And guess what, these problems are hard for me.
- Should I spend more time on hard ones before giving up?
- Should I memorise solutions by heart to get techniques?
- What could I do if I get stuck?
I am afraid there is no easy answer to questions like this. Hard work and innate ability are both ingredients, but nobody will be able to tell you how hard you have to work to solve a problem, or how difficult a problem you will be able to solve on your own (and after all, there is a limit, because you only live so long).
Memorisation can help, but many (most?) successful problem solvers do not memorise very much. Practice is ten times as important as memorisation. And figuring out how to solve a problem on your own is ten times as valuable as looking up a solution. But sometimes it will take you more than ten times as long to discover the solution on your own, and you are only human. We all look up a solution from time to time. But you should try as hard as you can to make it an exception rather than a rule.
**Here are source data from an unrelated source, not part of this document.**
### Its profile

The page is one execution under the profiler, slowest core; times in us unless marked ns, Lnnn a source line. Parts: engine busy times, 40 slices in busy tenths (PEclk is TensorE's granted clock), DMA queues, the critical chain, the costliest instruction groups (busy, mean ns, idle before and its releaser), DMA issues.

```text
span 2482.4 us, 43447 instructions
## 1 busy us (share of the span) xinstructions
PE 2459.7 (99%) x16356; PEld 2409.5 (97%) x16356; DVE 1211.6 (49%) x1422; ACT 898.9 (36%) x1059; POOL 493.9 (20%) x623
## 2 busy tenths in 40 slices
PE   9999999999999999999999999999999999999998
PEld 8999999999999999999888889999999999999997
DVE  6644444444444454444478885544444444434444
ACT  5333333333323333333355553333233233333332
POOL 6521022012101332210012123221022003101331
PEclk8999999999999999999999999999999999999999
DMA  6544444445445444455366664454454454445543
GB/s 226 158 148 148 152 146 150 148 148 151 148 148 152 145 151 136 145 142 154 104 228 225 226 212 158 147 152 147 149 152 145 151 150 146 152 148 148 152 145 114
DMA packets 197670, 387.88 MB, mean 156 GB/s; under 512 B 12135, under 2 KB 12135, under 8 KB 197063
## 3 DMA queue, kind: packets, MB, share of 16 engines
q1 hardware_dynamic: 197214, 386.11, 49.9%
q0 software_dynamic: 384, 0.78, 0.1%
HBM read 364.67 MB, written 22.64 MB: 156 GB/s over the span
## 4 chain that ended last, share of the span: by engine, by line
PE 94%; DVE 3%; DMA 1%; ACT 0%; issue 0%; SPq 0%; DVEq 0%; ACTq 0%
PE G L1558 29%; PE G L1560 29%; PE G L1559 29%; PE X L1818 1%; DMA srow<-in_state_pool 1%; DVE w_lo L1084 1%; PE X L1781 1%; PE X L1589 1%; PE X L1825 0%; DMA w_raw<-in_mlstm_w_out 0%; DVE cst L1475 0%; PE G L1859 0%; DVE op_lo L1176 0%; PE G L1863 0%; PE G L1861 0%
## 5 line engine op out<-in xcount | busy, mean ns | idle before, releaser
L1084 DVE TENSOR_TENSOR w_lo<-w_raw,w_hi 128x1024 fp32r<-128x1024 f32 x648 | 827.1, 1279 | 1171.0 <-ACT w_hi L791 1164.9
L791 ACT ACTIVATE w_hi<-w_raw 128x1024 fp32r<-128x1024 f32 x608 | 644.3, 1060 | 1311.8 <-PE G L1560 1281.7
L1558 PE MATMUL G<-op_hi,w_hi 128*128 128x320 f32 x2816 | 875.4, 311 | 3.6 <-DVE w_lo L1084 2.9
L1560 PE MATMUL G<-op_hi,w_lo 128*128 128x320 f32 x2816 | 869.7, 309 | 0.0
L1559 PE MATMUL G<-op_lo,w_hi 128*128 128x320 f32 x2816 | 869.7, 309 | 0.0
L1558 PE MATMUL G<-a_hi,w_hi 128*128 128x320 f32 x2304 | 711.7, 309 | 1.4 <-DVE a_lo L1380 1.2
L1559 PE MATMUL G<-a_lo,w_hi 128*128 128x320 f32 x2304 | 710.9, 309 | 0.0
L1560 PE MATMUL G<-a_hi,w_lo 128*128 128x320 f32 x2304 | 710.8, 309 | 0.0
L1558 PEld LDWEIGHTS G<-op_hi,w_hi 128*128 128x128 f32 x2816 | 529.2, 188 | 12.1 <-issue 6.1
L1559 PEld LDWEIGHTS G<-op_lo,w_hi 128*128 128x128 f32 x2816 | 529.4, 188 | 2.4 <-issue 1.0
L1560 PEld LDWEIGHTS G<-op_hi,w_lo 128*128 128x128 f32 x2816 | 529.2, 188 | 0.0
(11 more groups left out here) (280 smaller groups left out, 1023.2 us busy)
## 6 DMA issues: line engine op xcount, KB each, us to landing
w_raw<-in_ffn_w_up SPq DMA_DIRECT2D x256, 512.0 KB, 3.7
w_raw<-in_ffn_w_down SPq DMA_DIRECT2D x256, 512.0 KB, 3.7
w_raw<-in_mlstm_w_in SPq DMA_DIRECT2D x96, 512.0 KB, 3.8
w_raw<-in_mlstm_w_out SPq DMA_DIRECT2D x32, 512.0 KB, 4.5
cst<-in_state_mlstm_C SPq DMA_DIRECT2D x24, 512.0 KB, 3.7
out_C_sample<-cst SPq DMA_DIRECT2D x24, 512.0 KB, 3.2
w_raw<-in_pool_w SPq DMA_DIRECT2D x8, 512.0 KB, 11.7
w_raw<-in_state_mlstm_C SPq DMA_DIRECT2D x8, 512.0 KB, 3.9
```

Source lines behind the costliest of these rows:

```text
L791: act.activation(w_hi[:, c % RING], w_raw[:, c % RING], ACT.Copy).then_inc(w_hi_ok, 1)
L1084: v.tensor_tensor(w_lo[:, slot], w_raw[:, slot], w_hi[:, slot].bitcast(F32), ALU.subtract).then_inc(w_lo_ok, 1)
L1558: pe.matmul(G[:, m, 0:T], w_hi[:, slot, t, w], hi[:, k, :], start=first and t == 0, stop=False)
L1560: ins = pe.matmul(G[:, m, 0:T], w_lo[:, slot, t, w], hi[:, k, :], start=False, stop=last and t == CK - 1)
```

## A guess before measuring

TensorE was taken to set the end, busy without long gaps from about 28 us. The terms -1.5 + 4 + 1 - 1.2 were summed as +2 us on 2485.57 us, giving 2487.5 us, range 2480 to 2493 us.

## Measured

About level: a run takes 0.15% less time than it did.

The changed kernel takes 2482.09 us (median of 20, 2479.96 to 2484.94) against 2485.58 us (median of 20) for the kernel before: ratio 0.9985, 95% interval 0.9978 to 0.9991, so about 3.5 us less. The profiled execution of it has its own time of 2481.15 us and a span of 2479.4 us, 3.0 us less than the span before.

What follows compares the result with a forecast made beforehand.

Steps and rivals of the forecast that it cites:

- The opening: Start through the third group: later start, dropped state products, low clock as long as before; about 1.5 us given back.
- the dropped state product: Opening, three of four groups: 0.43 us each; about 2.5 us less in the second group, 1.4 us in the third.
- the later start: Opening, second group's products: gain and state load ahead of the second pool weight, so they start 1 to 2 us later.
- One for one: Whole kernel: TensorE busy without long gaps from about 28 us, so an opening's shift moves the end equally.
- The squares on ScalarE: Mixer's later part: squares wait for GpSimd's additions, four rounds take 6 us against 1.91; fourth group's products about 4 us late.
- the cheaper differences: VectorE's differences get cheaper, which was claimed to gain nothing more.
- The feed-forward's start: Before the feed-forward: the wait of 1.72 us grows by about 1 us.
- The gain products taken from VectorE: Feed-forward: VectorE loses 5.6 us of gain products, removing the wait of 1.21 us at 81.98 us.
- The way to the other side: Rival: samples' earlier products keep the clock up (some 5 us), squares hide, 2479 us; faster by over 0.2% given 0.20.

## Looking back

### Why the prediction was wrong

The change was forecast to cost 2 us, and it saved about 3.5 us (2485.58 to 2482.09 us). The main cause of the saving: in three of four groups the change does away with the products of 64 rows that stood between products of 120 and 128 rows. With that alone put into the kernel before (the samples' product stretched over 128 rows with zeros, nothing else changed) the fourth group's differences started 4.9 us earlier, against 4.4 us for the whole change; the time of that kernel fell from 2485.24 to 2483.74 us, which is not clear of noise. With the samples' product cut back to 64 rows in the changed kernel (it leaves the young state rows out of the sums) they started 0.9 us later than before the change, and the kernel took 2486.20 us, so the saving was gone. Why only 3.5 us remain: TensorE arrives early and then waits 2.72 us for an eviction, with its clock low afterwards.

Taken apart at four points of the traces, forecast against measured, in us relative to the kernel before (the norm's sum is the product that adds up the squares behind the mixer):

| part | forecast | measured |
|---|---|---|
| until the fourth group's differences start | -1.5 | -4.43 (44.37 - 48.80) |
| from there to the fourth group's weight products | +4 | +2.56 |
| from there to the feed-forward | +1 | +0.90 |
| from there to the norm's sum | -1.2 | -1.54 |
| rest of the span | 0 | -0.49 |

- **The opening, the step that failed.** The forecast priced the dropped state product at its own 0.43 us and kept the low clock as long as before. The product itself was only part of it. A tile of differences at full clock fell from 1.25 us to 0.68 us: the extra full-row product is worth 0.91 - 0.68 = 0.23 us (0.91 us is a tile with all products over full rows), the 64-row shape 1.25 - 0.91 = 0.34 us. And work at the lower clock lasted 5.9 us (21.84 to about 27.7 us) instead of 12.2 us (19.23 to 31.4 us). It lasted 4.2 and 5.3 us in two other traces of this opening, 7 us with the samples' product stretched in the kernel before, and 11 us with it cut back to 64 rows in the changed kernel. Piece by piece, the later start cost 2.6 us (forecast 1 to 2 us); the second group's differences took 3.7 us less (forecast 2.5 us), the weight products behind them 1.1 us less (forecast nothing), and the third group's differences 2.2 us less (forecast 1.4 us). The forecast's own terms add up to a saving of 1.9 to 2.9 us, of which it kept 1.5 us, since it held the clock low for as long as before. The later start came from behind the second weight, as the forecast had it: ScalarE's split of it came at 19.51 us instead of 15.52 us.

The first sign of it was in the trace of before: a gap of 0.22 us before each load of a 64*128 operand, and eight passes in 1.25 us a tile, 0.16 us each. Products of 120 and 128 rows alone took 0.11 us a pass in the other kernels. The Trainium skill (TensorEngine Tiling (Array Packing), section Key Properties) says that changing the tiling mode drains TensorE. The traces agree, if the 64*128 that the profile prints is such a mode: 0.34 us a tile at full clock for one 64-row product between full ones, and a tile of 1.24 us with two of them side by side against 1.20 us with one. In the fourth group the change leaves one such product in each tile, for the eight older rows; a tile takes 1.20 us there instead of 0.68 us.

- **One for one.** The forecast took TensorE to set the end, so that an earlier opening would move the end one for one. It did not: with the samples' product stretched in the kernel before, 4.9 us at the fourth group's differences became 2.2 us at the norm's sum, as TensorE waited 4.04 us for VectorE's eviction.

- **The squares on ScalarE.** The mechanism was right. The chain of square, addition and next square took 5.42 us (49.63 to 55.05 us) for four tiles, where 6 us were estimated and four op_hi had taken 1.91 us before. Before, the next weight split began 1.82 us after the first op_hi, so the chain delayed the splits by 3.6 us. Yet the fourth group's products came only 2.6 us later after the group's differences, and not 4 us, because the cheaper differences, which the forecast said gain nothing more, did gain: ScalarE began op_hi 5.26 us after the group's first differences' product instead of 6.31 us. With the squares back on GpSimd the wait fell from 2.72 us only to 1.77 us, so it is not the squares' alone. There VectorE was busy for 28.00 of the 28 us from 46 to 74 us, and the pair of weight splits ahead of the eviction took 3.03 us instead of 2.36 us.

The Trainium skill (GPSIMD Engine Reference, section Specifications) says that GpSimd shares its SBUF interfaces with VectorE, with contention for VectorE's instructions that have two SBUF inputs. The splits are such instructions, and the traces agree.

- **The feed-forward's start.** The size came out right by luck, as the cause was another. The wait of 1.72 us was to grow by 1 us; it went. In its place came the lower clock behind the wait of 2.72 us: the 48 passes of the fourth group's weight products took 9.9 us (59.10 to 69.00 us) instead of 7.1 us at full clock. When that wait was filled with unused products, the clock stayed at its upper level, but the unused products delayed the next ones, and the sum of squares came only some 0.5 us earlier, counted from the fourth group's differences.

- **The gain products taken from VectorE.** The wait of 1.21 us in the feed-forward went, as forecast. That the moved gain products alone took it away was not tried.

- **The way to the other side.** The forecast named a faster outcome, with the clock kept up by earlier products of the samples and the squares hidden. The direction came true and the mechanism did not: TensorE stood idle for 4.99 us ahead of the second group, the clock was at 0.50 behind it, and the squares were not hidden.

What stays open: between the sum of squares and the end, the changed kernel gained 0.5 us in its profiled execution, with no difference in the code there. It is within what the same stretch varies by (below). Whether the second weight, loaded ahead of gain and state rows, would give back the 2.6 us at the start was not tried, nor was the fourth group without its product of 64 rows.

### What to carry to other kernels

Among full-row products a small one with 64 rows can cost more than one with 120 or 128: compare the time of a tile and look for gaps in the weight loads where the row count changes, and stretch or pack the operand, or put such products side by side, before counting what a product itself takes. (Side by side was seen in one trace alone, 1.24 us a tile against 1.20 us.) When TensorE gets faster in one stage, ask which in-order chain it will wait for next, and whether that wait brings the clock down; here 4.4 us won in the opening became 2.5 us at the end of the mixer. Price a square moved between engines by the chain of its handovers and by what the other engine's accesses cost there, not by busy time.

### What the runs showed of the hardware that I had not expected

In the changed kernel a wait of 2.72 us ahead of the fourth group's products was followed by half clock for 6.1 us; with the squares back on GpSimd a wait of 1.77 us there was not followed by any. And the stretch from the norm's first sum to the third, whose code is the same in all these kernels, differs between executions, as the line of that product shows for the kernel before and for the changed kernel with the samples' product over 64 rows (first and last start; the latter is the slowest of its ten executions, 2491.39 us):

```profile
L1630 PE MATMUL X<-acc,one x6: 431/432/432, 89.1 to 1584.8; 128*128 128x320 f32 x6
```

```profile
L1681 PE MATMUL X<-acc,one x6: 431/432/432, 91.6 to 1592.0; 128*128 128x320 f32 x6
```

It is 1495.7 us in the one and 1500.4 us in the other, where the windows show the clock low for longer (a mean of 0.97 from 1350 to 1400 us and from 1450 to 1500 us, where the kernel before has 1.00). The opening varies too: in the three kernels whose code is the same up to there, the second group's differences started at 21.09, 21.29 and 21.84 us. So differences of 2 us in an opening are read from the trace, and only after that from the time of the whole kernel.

There are some general rules, but trying to be too precise misses the point. There is no general algorithm for problem solving. People mostly just learn by doing. You find tricks you like, and you try applying them to new problems you find. Sometimes the trick is good and you keep it around. Richard Feynman famously got a reputation for doing hard integrals, when on many occasions he was just applying a trick nobody else knew about. Some tricks are so well-known to be useful we put them in books and teach classes about them.
I'll be honest with you and say that the only thing that jumps out at me when I look at that fraction is "difference of two squares". The thinking part of my brain wants to say something like "I have no idea how to add up a bunch of square roots, so I had better find some way to express $n-\sqrt{n^2-1}$ as a square of something".
Difference of two squares tells me $n^2-1 = (n+1)(n-1)$. Maybe that's useful maybe it isn't. It's not a square, which sucks. What would a square look like? Well $(\sqrt{n}+X)^2 = n+2\sqrt{n}X + X^2$. I picked $\sqrt{n}$ so I'd get an $n$ term there. Another thing I noticed is that $(n+1) + (n-1) = 2n$. In fact that $\sqrt{n}$ is reminding me of something I've seen before.
If you add two square roots and square it, the "square-root-ness" goes down. What do I mean? This identity:
$$(\sqrt{a}+\sqrt{b})^2 = a+b + 2\sqrt{ab}$$
You use this sometimes if you want to solve an equation like $\sqrt{x+1} + \sqrt{x} = 1$. Anyway in this case we can pattern match a bit and say "I want to make $ab$ like $n^2-1$". Well what about $a=n-1$ and $b=n+1$. Well then $a+b=2n$. Oh, we're done:
$$n+\sqrt{n^2-1} = (\sqrt{n-1}+\sqrt{n+1})^2/2$$
Wait! I misread the question! There's actually a minus sign, but... the minus sign doesn't make a difference. We're done! The sum telescopes so you can work out the rest easily.
There isn't a magic formula that will tell you how to do this. You just figure it out by practicing a lot. Most people can do this sort of problem if they work at it. You probably have a limit, but it's also probably higher than you think it is. There are words like "generalisation" and "abstraction" that people could use to document what was going through my head when I solved this problem. But it's not really how you learn to solve the problem. You learn by doing, and by association.
Addendum: There really is no algorithm
I noticed this while proof reading my answer, and I couldn't resist pointing it out. I gave an example earlier of an equation $\sqrt{x+1} + \sqrt{x} = 1$. I promise I picked it randomly. People sometimes try to teach you that there are simplifications you should always do. Rationalising the denominator is one (you used it in your question). But this is a good example where you should do the exact opposite! By "un-rationalisting the denominator", you get:
$$\frac{1}{\sqrt{x+1} - \sqrt{x}} = 1 \implies \sqrt{x+1}-\sqrt{x} = 1$$
and not much more work is needed to get a solution. Much easier than repeated squaring!